(Beginning of Available data)
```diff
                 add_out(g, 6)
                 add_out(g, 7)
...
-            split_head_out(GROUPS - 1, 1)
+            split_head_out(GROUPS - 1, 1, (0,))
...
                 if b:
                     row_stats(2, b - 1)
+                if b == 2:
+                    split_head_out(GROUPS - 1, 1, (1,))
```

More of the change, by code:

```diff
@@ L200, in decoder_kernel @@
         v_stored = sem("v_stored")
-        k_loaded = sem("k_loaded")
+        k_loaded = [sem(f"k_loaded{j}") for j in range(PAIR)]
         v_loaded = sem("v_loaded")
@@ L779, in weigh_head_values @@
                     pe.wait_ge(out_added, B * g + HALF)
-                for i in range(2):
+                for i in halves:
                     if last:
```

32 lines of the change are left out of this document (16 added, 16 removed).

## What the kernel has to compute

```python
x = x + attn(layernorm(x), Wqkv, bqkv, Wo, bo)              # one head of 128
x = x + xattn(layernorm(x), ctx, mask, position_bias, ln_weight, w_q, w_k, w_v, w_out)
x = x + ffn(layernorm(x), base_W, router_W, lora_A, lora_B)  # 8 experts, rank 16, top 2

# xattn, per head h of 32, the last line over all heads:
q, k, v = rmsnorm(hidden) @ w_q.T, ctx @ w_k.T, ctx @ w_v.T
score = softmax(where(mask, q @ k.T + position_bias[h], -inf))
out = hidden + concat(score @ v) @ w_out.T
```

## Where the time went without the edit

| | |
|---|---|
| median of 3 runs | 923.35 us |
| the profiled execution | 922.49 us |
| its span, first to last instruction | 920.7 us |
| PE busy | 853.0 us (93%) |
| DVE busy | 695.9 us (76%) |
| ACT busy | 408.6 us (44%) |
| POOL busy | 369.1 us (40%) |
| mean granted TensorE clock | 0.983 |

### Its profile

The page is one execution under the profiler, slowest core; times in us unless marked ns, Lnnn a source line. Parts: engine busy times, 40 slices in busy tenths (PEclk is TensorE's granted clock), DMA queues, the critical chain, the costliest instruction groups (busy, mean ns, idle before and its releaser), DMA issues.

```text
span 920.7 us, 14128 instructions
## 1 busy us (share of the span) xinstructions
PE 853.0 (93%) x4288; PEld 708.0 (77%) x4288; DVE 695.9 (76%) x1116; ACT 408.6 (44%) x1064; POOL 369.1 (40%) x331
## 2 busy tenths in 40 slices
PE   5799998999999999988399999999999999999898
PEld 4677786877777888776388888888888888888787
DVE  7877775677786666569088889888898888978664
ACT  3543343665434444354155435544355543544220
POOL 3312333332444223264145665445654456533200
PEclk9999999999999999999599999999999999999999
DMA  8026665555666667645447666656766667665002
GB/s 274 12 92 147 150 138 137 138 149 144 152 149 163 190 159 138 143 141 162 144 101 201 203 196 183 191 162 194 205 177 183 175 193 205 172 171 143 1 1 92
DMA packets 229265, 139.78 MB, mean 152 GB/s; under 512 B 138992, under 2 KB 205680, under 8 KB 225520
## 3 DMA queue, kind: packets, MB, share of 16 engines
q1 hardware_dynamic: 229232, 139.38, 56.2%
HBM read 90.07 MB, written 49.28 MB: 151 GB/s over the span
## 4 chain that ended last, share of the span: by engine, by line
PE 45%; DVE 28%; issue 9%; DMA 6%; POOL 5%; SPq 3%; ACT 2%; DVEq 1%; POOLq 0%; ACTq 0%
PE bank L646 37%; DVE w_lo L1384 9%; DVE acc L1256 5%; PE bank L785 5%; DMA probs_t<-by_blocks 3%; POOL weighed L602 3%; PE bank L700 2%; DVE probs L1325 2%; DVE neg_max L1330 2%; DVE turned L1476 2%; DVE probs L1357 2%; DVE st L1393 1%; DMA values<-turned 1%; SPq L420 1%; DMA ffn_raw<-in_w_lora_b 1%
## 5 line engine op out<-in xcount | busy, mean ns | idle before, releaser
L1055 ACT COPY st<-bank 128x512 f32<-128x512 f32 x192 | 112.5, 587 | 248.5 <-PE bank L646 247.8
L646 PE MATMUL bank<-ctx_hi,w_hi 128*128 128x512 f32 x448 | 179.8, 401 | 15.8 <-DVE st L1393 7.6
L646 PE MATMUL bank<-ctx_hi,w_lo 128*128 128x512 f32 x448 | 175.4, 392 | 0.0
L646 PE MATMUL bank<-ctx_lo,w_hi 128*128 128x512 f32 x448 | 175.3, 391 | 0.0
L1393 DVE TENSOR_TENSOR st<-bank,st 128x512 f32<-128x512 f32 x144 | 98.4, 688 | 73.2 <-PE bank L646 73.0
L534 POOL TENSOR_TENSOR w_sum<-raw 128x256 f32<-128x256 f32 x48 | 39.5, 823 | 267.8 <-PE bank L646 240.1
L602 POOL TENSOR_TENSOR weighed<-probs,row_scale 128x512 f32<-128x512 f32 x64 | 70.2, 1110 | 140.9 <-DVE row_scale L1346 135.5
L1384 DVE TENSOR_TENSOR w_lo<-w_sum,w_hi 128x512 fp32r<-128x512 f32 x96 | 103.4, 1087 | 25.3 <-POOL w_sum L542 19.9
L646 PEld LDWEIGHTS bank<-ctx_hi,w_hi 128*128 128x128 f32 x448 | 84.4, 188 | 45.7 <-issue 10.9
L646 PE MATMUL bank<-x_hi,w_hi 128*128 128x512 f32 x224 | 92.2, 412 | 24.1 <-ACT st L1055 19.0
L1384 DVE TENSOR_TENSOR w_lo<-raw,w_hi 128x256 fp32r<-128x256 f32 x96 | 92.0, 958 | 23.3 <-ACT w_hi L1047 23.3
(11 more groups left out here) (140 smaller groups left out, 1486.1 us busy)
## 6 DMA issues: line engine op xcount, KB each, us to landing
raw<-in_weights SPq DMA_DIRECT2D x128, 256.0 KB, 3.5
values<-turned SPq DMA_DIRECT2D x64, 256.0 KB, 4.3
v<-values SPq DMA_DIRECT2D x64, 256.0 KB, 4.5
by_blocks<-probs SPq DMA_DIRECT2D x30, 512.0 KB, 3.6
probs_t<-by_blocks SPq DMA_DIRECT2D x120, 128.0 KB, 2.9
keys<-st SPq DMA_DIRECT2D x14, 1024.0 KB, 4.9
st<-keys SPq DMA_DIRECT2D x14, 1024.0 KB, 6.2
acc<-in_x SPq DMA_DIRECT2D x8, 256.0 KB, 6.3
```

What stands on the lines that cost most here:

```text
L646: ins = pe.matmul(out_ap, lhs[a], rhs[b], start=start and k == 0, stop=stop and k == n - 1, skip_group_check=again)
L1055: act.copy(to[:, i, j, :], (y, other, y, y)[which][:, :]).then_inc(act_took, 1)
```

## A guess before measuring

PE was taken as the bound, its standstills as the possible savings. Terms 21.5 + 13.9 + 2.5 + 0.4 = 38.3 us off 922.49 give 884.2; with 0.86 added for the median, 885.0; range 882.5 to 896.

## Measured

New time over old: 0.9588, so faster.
(End of Available data)
◆ **Exercise objective**: Filter the data for the string "packets" and copy every line that has it.

◆ **Completed exercise**:
DMA packets 229265, 139.78 MB, mean 152 GB/s; under 512 B 138992, under 2 KB 205680, under 8 KB 225520
## 3 DMA queue, kind: packets, MB, share of 16 engines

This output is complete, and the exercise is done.